4. Don’t forget to charge up any device the night before, and take an extra charger or batteries in case you run out mid-flight. Disaster. Oh and order the Entertainment package where possible. Screen time will get you through this.
5. If you only remember one thing I say for children on flights, they must have something to suck on for ascent and descent. Let them choose a lollypop, or chewing gum (have back up as my son eats his before we’ve even taken off), or maybe drink (maybe your boob if they’re young enough). But their little ears are tender and they need to equalise. Don’t forget to take a big scarf if you’re feeding.
6. You need to pack some Wet Ones for the plane. Do not overpack a baby bag – it’s just hell to carry. And take a spare dummy, if required.
7. Let your kids wear some socks, old ones if you like, for the toilets. Too foul to even think about.
8. Dress in loose layers. This applies to all. Maybe take a back-up pair of clothes if you like just in case luggage is lost or puked on. Just being honest.
9. Never let your children hold your boarding pass or passport!
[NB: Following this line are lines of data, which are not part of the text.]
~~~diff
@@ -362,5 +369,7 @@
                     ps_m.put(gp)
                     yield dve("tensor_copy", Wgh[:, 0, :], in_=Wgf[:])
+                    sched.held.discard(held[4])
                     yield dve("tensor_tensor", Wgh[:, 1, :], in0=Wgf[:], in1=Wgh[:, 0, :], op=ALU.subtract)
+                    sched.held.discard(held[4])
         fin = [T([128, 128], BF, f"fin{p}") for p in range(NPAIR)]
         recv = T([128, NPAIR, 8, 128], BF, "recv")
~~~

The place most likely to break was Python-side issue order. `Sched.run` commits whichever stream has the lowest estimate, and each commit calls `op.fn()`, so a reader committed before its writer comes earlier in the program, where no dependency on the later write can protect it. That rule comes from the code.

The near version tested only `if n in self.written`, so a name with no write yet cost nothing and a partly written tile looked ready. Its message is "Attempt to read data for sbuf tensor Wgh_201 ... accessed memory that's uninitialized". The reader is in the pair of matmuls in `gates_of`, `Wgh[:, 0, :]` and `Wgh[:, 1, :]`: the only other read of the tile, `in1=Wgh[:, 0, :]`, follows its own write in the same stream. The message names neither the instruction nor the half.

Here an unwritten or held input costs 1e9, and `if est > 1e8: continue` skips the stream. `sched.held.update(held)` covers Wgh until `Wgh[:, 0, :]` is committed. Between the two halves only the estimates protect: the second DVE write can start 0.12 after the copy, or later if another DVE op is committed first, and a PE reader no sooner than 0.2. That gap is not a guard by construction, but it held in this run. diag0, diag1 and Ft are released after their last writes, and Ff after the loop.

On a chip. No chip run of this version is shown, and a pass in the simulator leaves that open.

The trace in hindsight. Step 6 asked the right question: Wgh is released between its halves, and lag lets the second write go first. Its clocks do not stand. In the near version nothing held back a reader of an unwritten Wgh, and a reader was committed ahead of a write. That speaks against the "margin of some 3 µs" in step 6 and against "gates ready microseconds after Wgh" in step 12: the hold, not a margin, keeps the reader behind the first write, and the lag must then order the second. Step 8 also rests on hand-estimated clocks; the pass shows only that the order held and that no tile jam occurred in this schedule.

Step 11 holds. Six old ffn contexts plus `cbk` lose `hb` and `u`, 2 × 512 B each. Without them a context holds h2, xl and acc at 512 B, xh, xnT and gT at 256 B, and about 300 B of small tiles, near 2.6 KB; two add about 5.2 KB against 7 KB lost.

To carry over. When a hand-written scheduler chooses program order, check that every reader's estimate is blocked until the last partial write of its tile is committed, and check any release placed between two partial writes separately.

10. Don’t try out any new medication on the flight. Panadol is best. And don’t forget to pack in your luggage a good medical kit that includes your preferred medication and scissors… I always need scissors.
Next, FOR THAILAND:
1. Take insect repellant. I like the one made from Lemongrass (which is actually based on Phuket). It’s natural and has a nice smell. See my Favourites for the details.
2. Do not obsess with day trips. Thailand has such great hotels and kids’ clubs and pools. Start with that then, if you’d like to do a day trip, just ask other travellers or your hotel for tips. Just don’t stress.
3. Be respectful of the religion, in terms of way of dress and loudness.
4. Try to book a hotel with a swim-up bar and/or waterslide. Your kids’ll go nuts for it.
5. Learn some basic phrases before going. Hello, thank you, etc., and the locals will be delighted. Kob Kun Ka and Sawadee Ka will take you miles.
6. This is not the trip to impress anyone with a full itinerary. I generally find children are happy if you are, if you’re close by and there’s a great pool. It’s not that hard.
7. I love Thai food. Make sure you sample all the wonderful local treats. Eat within the hotel if you’re not 100 per cent sure and I do normally avoid ice in my drinks, and drinking the local water.
8. Start your vitamins two weeks before leaving. You often have sultry weather and don’t want to pick up a cold from the plane upon arrival. Be prepared.
9. Dress in layers, it’s super hot.
10. If you want any clothes made, order early and take a favourite piece or photo from home.